Art, technology, and creative processes: A new paradigm for artistic production
DOI:
https://doi.org/10.47909/978-9916-9331-4-5.52Keywords:
assisted creation, computational mannerism, aesthetics of artificial intelligence, biological pathway in creative process, neuroimagesAbstract
This study explored the evolving relationship between contemporary art, artificial intelligence (AI), and neuroscience, challenging the anthropocentric notion of artistic creation as uniquely human. The research question to be analyzed was as follows: “How are algorithms reshaping the artist and creativity in the 21st century?” To address this question, the integration of concepts from art theory, neuroscience, and AI was considered. This examination explored the manner in which neuroimaging technologies and biometric algorithms were reshaping our understanding of creativity. The study examined the impact of scientific progress on artistic expression across different eras, ranging from the advent of psychoanalysis to the emergence of computer technologies. It demonstrated how neuroscience was facilitating our understanding of the brain processes underlying creativity, including the neurotransmitters and cortical regions implicated in artistic processes. Empirical analyses were supported by neuroimaging studies that established a correlation between brain activity and aesthetic experiences, as well as algorithmic simulations that simulated artistic cognition. Recent findings indicated an increasing role for AI in artistic production, with the technology emulating the brain’s creative processes. The neurotransmitters dopamine and oxytocin were demonstrated to influence artistic motivation and pleasure. Furthermore, neuroimaging studies showed that creative activities resulted in the activation of regions such as the limbic system and the prefrontal cortex.
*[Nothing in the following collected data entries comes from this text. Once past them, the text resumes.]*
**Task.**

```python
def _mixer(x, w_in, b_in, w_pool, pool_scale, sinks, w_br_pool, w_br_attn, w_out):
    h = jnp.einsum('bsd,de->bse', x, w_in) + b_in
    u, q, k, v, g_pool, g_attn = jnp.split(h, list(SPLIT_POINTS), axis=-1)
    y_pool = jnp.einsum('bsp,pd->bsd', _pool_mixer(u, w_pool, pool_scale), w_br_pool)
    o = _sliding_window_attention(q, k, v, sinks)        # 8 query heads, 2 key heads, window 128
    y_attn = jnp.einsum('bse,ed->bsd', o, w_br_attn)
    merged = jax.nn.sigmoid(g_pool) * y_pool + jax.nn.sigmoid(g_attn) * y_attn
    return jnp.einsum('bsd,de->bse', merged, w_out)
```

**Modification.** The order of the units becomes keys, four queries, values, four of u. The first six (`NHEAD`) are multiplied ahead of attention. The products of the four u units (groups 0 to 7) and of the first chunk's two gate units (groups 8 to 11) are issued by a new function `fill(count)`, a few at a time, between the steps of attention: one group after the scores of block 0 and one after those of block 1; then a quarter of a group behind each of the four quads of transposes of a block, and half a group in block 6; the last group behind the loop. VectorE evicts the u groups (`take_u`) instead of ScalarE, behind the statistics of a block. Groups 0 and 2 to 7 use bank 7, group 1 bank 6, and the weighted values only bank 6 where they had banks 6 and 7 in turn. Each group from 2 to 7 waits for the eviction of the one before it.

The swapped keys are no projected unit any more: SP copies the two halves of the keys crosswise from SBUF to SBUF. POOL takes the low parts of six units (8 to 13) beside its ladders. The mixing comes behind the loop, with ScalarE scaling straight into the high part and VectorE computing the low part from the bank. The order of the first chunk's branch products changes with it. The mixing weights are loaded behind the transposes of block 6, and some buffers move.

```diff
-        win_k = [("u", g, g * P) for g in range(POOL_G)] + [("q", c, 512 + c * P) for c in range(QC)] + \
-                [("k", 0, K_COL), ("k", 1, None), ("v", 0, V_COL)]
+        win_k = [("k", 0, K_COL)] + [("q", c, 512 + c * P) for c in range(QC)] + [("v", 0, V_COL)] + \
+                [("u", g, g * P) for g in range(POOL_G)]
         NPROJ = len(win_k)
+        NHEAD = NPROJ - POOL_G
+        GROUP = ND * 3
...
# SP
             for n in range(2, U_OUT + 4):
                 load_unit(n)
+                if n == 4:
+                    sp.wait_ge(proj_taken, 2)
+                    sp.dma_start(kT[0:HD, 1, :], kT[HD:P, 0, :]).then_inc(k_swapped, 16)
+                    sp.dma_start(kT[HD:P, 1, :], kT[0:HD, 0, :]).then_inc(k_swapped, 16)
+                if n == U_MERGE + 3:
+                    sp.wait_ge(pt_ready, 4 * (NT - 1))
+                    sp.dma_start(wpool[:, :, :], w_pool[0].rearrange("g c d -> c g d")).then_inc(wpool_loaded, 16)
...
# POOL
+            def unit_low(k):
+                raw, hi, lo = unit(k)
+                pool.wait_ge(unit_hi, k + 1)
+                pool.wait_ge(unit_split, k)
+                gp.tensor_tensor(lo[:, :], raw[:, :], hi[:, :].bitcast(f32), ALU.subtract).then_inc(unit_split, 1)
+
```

The extension of these processes enabled algorithmic models to generate artworks that defied conventional art definitions. The investigation introduced computational mannerism, a concept in which digital interfaces and machine learning expanded artistic potential by reflecting human cognitive patterns in real-time iterations. This suggested a fusion of human intuition and machine logic, thereby challenging the exclusivity of human creativity. This integration of neuroimaging data into algorithmic systems represented a paradigm shift, giving rise to a range of ethical and philosophical questions concerning authorship, creativity, and the artist’s role in the digital age. As AI progresses, it became imperative to develop novel theoretical frameworks to comprehend its cultural and metaphysical influence on artistic expression.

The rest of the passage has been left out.